Ntv denuncia le Ferrovie: «Intervenga Berlusconi»

Scontro sui binari dell’alta velocità. Durissimo. Il consiglio di amministrazione di Ntv - la società che dal settembre 2011 (Moretti permettendo) farà concorrenza al Frecciarossa delle Fs - ha deciso di chiedere «un incontro urgente al presidente del Consiglio», e di «agire in tutte le sedi opportune in Italia e in Europa», per far cessare gli «illegittimi ostacoli» che il gruppo Ferrovie dello Stato starebbe opponendo alle attività di Ntv preliminari all’esercizio.
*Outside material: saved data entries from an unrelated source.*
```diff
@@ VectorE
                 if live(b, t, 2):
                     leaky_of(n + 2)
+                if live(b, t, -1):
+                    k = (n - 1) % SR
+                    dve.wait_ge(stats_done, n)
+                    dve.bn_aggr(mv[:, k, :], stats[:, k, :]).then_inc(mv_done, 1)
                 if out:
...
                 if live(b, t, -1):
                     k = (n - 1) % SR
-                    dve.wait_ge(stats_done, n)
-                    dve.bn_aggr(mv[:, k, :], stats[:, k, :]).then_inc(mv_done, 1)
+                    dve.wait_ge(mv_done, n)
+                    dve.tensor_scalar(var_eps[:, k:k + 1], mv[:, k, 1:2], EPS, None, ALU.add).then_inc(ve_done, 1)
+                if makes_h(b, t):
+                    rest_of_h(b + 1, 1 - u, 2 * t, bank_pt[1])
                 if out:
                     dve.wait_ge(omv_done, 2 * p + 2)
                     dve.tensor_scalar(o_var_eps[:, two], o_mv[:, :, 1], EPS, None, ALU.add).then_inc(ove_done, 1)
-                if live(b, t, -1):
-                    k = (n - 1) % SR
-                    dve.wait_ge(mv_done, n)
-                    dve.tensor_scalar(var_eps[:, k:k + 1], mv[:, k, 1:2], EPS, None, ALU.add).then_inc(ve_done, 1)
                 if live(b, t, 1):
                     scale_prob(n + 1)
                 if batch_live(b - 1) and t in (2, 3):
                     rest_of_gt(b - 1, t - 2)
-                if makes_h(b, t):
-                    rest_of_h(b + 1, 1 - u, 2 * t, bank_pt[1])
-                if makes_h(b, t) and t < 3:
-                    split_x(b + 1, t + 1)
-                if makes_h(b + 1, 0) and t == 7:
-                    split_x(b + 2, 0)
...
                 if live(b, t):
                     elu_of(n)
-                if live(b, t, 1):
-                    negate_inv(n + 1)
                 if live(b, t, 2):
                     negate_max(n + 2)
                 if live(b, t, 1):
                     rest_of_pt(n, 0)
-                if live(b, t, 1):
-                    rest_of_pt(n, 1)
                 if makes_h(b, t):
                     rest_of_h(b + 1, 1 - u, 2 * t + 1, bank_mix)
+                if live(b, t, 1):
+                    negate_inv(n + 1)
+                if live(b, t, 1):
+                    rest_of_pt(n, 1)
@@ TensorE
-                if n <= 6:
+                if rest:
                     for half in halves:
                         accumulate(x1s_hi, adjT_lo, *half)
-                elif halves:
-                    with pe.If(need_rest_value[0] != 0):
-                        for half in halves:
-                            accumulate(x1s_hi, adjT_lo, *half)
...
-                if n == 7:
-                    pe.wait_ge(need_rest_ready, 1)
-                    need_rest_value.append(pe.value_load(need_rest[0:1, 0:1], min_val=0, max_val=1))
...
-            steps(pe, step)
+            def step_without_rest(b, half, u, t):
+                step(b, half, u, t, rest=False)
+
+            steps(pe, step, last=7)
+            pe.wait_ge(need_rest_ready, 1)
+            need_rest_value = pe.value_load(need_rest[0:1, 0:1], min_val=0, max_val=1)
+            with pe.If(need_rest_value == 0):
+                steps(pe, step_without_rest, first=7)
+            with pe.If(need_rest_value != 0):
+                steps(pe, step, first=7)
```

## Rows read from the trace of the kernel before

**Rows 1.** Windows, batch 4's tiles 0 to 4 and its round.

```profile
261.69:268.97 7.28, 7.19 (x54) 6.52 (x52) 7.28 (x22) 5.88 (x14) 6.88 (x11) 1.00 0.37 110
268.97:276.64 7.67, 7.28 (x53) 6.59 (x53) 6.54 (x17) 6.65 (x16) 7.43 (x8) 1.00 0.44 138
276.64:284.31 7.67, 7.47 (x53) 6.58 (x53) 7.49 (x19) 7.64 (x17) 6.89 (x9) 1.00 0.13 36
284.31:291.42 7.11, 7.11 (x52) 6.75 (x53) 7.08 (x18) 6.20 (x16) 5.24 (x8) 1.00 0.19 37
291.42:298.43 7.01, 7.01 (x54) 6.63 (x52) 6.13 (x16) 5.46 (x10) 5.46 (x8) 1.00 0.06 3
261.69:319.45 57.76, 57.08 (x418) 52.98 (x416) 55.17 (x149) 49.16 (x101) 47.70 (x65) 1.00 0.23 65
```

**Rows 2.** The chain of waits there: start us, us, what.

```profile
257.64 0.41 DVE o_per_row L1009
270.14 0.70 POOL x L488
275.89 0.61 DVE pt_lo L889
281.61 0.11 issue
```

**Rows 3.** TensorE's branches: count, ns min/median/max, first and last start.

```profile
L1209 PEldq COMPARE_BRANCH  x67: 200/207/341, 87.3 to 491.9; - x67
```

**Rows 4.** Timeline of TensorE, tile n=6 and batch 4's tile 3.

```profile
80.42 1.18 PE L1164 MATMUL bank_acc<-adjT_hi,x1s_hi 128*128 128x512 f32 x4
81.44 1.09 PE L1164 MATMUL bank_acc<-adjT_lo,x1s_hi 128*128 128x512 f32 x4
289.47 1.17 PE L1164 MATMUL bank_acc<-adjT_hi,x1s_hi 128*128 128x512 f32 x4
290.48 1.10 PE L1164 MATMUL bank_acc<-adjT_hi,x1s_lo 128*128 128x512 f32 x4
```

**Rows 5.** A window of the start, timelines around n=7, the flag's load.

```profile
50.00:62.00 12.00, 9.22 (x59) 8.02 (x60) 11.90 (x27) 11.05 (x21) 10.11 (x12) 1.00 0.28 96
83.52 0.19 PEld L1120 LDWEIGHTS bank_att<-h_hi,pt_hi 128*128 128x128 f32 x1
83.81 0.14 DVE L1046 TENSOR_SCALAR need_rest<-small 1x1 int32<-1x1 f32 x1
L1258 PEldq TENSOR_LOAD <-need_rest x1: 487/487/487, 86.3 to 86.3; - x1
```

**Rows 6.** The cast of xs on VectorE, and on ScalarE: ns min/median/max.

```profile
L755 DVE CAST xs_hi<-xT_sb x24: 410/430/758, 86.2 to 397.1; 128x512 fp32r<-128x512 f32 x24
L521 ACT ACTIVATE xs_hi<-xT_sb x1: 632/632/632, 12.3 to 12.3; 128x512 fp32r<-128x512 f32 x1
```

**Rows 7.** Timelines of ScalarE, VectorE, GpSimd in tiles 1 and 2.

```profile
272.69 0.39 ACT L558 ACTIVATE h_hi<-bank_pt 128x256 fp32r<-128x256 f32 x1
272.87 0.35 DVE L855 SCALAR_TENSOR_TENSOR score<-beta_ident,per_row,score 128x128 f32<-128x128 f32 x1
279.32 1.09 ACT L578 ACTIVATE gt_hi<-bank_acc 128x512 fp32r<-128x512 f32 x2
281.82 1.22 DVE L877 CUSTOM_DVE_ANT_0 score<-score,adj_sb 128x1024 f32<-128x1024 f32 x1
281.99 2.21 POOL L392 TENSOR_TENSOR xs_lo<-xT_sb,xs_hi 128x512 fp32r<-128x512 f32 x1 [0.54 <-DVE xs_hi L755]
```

Personificando le parti, si tratta di Luca di Montezemolo (Ntv) contro Mauro Moretti (Fs), entrambi calibri di primo livello nel panorama italiano dell’economia. Il braccio di ferro, però, non stupisce gli addetti i lavori: «I nodi, prima o poi, vengono sempre al pettine» osserva un esperto che non vuole essere citato. Di che cosa si tratta? Semplice: i binari sui quali sfrecceranno i treni di Montezemolo sono di proprietà di Rfi, Rete ferroviaria italiana, una controllata della holding Ferrovie dello Stato, di cui è amministratore delegato proprio Moretti. Insomma: uno dei due concorrenti riveste anche il ruolo di concedente, in palese conflitto di interessi; situazione che in altri settori liberalizzati - dall’energia alle telecomunicazioni - è stata risolta con l’istituzione di specifiche Authority. Finora - aveva detto al Giornale qualche tempo fa l’ad di Ntv, Giuseppe Sciarrone - era andato tutto bene: «Andando avanti con il processo di liberalizzazione si dovrà pensare a un’Authority indipendente che assegni le tracce orarie. Oppure a una separazione dell'infrastruttura dal gruppo al quale appartiene. Comunque le regole sul mercato sono chiare, fatte bene, e i nostri rapporti con Rfi sono regolati dalla legge: finora sono stati positivi». Evidentemente le cose sono precipitate. «Rfi - è l’accusa di ieri - non ha garantito a Ntv, come previsto dalla legge, la disponibilità di un centro di manutenzione da utilizzare durante il processo di omologazione del proprio materiale rotabile». Inoltre, «Rfi mantiene un comportamento ostruzionistico nell’ambito di tale processo, che si è di fatto tradotto nell’interruzione da un mese delle corse-prova sulle linee Av».